396 God created man in his image and established him in his friendship. A spiritual creature, man can live this friendship only in free submission to God. the prohibition against eating "of the tree of the knowledge of good and evil" spells this out: "for in the day that you eat of it, you shall die." The "tree of the knowledge of good and evil" symbolically evokes the insurmountable limits that man, being a creature, must freely recognize and respect with trust. Man is dependent on his Creator, and subject to the laws of creation and to the moral norms that govern the use of freedom.
One is still free to interpret the two trees literally, but the common teaching of the Church, as expressed in the Catechism, would seem to take them symbolically, the one representing the opportunity for immortality in union with God and the other representing the moral limits that man must respect or fall out of harmony with God.
This moral probation was presumably unique to man, who is uniquely a moral agent in the terrestrial sphere.
Thus:
310 But why did God not create a world so perfect that no evil could exist in it?
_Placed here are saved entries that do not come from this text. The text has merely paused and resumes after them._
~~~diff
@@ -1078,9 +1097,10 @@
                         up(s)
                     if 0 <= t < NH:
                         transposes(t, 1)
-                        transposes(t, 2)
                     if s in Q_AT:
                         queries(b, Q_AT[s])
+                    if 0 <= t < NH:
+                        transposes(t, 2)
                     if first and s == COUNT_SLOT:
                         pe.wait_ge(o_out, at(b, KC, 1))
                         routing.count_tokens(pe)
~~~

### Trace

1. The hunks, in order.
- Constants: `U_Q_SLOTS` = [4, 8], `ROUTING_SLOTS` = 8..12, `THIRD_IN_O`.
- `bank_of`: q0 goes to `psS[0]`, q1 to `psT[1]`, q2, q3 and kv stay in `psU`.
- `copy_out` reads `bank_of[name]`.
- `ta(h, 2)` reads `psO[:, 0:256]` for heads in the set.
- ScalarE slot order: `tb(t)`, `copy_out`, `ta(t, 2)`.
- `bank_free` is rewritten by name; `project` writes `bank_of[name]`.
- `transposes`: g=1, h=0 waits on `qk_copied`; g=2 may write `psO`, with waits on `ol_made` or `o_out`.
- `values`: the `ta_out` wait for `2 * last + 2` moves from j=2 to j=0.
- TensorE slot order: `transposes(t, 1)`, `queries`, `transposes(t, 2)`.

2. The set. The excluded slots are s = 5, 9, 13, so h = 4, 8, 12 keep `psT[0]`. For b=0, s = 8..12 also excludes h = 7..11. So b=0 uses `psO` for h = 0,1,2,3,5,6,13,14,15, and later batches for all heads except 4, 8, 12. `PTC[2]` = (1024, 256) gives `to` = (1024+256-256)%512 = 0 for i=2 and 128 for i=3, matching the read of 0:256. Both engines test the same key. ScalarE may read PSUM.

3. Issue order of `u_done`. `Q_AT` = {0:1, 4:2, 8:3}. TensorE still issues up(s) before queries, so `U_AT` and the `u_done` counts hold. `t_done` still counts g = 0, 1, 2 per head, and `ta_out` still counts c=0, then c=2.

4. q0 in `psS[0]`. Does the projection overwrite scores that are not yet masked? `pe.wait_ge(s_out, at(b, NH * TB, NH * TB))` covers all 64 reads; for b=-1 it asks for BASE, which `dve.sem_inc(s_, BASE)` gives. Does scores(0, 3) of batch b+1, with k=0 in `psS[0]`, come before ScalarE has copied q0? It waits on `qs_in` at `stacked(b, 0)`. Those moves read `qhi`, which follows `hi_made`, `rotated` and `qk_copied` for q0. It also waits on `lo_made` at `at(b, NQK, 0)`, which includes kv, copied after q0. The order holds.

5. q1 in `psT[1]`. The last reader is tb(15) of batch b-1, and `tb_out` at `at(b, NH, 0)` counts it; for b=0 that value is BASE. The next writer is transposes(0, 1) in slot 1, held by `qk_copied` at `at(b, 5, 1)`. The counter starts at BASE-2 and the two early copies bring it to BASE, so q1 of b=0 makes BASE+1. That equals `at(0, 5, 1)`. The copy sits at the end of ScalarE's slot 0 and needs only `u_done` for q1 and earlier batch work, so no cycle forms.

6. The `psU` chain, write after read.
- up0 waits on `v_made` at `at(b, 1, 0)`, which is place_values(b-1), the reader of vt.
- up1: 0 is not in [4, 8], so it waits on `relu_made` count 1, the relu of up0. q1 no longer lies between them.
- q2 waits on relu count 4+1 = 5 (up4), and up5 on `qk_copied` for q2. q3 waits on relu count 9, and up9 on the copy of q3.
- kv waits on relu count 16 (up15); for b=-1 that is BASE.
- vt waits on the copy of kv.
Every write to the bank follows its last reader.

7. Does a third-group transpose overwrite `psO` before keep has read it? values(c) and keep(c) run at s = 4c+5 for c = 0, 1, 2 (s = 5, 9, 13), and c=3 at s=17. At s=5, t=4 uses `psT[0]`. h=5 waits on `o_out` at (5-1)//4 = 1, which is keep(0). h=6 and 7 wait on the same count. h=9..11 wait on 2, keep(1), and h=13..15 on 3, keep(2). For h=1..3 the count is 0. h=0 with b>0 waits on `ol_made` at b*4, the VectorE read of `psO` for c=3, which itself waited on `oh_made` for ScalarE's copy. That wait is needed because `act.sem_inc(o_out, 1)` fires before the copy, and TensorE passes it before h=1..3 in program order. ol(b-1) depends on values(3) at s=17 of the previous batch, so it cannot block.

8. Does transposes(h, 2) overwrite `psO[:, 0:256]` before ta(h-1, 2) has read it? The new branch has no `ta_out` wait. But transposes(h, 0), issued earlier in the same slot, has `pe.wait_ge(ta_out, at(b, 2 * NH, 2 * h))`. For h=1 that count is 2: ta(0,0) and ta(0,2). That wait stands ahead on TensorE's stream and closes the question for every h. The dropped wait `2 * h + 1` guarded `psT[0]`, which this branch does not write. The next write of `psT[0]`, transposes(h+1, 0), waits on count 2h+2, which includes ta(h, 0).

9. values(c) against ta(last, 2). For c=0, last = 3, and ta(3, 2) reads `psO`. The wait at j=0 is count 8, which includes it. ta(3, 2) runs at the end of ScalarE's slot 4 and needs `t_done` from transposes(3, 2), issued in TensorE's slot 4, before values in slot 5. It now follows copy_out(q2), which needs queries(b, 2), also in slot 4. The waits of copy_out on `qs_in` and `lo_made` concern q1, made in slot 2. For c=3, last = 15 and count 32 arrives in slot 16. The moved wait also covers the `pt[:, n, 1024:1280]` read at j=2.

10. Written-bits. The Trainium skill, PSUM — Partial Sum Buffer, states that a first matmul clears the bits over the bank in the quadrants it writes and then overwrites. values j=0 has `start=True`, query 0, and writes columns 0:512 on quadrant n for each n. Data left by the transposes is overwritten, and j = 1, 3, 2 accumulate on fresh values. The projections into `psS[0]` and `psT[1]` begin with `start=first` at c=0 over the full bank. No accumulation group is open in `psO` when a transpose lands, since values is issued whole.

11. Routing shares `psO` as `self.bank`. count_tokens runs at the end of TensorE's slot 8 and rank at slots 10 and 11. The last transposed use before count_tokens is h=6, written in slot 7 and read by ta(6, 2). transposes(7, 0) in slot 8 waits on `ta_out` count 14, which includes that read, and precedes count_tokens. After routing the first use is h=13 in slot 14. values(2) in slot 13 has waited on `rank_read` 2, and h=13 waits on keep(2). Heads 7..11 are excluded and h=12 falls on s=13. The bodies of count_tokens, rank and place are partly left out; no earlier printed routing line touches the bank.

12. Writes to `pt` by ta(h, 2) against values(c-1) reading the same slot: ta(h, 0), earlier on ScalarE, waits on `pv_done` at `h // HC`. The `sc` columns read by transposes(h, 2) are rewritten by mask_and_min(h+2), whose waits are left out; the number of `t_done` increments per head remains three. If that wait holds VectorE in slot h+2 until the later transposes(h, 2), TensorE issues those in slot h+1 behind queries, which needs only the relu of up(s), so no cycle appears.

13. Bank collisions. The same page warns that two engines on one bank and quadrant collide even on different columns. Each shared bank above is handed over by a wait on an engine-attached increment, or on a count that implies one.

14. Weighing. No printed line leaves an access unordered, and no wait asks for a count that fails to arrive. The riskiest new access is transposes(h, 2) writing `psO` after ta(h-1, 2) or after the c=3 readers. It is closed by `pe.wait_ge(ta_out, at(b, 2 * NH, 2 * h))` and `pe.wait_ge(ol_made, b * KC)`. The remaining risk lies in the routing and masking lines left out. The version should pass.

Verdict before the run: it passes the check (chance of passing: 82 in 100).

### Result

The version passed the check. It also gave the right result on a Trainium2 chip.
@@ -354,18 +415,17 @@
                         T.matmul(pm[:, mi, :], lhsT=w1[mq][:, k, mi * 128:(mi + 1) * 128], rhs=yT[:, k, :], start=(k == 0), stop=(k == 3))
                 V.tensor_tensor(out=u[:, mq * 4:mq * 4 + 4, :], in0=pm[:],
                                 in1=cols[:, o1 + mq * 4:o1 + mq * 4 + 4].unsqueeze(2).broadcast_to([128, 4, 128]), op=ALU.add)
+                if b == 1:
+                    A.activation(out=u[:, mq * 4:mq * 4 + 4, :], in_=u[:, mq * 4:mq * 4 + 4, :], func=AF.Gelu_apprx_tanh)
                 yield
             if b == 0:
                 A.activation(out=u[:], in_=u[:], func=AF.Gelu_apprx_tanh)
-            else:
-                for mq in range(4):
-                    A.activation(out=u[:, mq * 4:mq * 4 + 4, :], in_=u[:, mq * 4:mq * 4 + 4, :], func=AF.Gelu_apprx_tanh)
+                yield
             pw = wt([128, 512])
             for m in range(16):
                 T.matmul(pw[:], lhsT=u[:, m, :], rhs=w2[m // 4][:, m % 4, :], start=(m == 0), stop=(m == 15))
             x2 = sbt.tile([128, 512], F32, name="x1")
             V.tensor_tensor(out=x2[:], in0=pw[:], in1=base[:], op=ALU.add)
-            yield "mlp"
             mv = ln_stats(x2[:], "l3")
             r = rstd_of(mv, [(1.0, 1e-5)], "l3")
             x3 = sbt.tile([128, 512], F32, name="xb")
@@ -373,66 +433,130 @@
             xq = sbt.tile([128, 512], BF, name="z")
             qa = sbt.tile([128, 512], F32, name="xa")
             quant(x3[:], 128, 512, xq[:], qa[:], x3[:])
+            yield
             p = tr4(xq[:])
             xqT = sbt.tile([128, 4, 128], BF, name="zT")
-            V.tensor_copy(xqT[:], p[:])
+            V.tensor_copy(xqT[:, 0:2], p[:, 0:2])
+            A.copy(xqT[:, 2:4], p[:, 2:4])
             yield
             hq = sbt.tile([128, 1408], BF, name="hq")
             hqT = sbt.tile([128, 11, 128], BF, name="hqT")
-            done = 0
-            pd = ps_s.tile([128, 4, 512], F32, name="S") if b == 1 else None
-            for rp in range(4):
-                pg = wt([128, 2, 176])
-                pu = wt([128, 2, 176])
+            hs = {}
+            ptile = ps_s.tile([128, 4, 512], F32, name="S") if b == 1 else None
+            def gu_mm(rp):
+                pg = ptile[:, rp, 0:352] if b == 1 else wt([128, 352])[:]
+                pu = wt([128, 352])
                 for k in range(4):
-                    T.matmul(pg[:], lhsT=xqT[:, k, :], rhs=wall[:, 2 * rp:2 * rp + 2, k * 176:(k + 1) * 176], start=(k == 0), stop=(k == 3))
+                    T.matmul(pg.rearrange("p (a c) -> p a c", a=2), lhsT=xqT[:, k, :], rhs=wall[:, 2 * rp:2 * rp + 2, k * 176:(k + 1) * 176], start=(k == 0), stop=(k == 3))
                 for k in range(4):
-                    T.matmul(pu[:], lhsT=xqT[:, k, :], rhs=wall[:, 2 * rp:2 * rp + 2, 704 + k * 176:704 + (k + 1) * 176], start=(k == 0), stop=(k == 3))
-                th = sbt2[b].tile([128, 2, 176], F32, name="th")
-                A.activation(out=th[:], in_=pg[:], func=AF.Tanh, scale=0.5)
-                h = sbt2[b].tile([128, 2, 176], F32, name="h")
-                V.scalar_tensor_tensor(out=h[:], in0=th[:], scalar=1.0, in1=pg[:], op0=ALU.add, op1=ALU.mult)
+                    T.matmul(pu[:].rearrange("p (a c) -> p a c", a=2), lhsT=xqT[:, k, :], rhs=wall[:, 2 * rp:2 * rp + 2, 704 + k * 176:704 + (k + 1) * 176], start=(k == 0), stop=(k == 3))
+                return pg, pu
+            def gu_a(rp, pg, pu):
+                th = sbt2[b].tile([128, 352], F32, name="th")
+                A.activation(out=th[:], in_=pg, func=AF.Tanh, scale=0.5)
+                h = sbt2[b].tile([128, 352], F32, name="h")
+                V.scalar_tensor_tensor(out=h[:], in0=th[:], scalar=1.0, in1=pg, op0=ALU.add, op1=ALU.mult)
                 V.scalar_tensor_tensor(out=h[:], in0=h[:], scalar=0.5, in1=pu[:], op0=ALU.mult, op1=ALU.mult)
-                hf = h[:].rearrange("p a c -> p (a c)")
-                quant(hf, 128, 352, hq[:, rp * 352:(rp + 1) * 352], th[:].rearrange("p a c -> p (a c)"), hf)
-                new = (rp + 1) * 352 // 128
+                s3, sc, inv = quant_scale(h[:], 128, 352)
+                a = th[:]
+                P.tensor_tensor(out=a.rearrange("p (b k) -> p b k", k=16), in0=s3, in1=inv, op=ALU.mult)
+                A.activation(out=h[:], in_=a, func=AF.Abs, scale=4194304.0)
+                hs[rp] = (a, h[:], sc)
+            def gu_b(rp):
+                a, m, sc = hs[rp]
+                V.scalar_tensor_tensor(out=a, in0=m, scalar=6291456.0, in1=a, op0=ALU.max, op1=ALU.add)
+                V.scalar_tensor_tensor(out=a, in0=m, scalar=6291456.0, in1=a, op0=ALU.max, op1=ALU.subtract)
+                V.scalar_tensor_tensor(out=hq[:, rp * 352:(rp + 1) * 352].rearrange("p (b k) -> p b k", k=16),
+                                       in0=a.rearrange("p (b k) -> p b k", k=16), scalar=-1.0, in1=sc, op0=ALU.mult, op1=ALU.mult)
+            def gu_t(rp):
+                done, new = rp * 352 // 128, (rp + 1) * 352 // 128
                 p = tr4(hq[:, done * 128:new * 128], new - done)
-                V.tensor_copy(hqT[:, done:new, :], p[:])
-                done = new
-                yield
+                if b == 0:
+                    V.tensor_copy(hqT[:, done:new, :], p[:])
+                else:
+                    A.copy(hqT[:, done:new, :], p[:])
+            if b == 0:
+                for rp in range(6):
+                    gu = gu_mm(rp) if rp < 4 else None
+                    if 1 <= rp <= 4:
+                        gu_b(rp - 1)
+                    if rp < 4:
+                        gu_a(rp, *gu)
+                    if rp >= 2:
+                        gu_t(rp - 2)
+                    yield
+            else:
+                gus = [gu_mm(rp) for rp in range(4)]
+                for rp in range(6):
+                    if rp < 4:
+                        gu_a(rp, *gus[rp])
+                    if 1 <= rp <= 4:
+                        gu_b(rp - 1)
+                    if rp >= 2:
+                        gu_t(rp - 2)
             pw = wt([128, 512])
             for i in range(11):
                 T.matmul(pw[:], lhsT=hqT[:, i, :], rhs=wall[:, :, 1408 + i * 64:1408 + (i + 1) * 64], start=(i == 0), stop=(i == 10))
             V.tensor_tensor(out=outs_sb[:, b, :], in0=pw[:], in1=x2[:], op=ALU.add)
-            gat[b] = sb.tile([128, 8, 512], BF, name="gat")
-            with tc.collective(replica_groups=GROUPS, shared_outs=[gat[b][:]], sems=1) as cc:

With infinite power God could always create something better. But with infinite wisdom and goodness God freely willed to create a world "in a state of journeying" towards its ultimate perfection. In God's plan this process of becoming involves the appearance of certain beings and the disappearance of others, the existence of the more perfect alongside the less perfect, both constructive and destructive forces of nature. With physical good there exists also physical evil as long as creation has not reached perfection.